New York (WRGB) — An audit released by Thomas P. DiNapoli found shortcomings in the New York State Department of Health’s oversight of a program designed to help municipalities replace lead drinking water service lines.

According to the audit, insufficient controls and unclear guidance led to millions of dollars in state funding going unused or being spent on administrative costs instead of replacing lead service lines. Auditors also found that some communities with higher childhood blood lead levels were not prioritized for funding.

DiNapoli said,

Lead in drinking water poses a serious threat to public health, and can especially harm children, who are at greatest risk because their bodies and brains are still developing.

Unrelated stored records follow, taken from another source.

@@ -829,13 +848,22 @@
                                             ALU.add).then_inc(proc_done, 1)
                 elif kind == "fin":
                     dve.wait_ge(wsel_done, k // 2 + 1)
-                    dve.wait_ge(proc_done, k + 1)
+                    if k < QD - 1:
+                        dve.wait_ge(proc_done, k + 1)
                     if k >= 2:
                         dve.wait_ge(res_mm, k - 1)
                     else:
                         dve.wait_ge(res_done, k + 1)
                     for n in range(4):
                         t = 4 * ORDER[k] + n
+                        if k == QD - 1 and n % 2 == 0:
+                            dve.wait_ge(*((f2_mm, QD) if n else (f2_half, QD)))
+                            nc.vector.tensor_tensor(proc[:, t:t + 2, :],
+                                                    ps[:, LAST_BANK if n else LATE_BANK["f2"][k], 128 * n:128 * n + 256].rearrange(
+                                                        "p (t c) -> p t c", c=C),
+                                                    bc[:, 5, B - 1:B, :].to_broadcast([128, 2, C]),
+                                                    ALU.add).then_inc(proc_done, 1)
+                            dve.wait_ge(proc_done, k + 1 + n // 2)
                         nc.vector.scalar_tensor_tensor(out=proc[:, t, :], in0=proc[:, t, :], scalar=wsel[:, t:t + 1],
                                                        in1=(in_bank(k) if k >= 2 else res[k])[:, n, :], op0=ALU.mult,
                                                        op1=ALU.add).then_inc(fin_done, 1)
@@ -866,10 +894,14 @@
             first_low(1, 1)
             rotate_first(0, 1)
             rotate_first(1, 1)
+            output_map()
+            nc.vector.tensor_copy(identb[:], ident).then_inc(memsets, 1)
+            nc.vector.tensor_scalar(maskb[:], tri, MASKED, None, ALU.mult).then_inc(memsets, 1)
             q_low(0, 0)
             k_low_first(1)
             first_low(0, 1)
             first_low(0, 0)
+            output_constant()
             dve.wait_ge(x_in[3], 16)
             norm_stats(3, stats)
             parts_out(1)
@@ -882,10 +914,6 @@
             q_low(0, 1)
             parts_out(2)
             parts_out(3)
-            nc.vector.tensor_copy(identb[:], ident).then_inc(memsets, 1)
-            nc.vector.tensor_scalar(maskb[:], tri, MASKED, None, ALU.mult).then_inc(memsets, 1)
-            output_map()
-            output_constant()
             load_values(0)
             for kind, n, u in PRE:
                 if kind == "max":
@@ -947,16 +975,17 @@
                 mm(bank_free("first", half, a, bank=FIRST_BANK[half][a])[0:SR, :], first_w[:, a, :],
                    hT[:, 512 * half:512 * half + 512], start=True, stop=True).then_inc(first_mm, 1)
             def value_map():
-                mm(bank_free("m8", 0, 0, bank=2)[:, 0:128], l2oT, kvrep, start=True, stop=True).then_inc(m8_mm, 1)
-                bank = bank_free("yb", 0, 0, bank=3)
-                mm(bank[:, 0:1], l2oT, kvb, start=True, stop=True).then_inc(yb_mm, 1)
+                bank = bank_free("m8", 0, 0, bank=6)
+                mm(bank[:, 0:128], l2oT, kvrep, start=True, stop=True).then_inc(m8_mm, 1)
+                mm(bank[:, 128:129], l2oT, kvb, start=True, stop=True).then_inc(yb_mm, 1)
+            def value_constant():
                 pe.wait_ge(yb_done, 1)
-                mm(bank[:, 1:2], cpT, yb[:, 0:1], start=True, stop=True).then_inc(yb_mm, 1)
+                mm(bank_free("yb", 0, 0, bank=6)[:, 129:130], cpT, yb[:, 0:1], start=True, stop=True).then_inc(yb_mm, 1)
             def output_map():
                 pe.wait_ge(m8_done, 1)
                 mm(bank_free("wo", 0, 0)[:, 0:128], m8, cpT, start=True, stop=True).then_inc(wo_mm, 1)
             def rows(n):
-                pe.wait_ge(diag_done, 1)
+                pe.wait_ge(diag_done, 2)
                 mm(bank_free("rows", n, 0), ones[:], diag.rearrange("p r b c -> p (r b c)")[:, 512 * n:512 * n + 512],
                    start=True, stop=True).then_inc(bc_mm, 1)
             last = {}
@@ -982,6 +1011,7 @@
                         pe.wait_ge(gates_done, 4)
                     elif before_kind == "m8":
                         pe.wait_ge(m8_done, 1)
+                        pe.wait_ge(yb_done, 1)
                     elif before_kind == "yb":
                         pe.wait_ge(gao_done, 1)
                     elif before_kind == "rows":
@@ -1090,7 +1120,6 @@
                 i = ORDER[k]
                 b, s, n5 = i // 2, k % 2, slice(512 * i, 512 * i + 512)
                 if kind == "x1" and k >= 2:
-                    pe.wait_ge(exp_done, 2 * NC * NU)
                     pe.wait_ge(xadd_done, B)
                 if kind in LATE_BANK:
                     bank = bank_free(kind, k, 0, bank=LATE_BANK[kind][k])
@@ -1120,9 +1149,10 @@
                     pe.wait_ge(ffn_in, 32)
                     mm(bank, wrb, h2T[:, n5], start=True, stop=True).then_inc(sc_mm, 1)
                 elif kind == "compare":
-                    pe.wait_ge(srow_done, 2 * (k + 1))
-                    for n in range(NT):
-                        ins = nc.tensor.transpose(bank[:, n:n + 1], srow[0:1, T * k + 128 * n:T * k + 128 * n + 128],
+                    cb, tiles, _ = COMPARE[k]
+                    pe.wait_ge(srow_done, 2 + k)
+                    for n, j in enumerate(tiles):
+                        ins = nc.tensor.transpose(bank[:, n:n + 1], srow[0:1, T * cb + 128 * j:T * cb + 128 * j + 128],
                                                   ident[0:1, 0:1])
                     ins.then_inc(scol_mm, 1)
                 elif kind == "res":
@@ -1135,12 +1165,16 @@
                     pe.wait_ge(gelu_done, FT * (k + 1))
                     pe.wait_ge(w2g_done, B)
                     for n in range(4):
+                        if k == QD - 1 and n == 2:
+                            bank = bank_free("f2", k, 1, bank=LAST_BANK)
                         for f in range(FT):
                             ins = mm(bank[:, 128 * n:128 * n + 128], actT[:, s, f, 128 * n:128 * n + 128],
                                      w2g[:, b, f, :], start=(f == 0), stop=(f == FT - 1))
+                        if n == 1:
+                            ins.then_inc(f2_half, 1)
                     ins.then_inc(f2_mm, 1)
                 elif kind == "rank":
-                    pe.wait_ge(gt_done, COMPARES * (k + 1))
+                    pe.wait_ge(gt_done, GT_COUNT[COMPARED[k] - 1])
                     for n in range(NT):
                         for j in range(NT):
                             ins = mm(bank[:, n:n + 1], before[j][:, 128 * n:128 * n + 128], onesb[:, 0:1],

New York state has worked to address this hazard by targeting funding towards finding and replacing lead water service lines, but my auditors found the Department of Health could improve its oversight. Although the cost to replace lead service lines in the state far exceeds available funding, better guidance could help ensure any additional funds allocated for this purpose will be more effectively deployed.

Lead service lines can corrode over time, allowing lead to leach into drinking water. According to the U.S. Environmental Protection Agency, New York has the 6-highest number of lead service lines in the country, with an estimated 494,000 as of April 2023.

The Lead Service Line Replacement Program was created under the Clean Water Infrastructure Act of 2017 and requires the Department of Health to distribute grants equitably across the state to help municipalities replace residential lead service lines.

Auditors found that of the $30 million allocated and awarded to municipalities, only $23 million was spent. Unused funds were not reallocated to other eligible communities. Four of the 44 municipalities awarded grants did not spend any funding, and 25 did not use their full awards, citing unclear guidance, uncertainty over eligible expenses, and reluctance to participate.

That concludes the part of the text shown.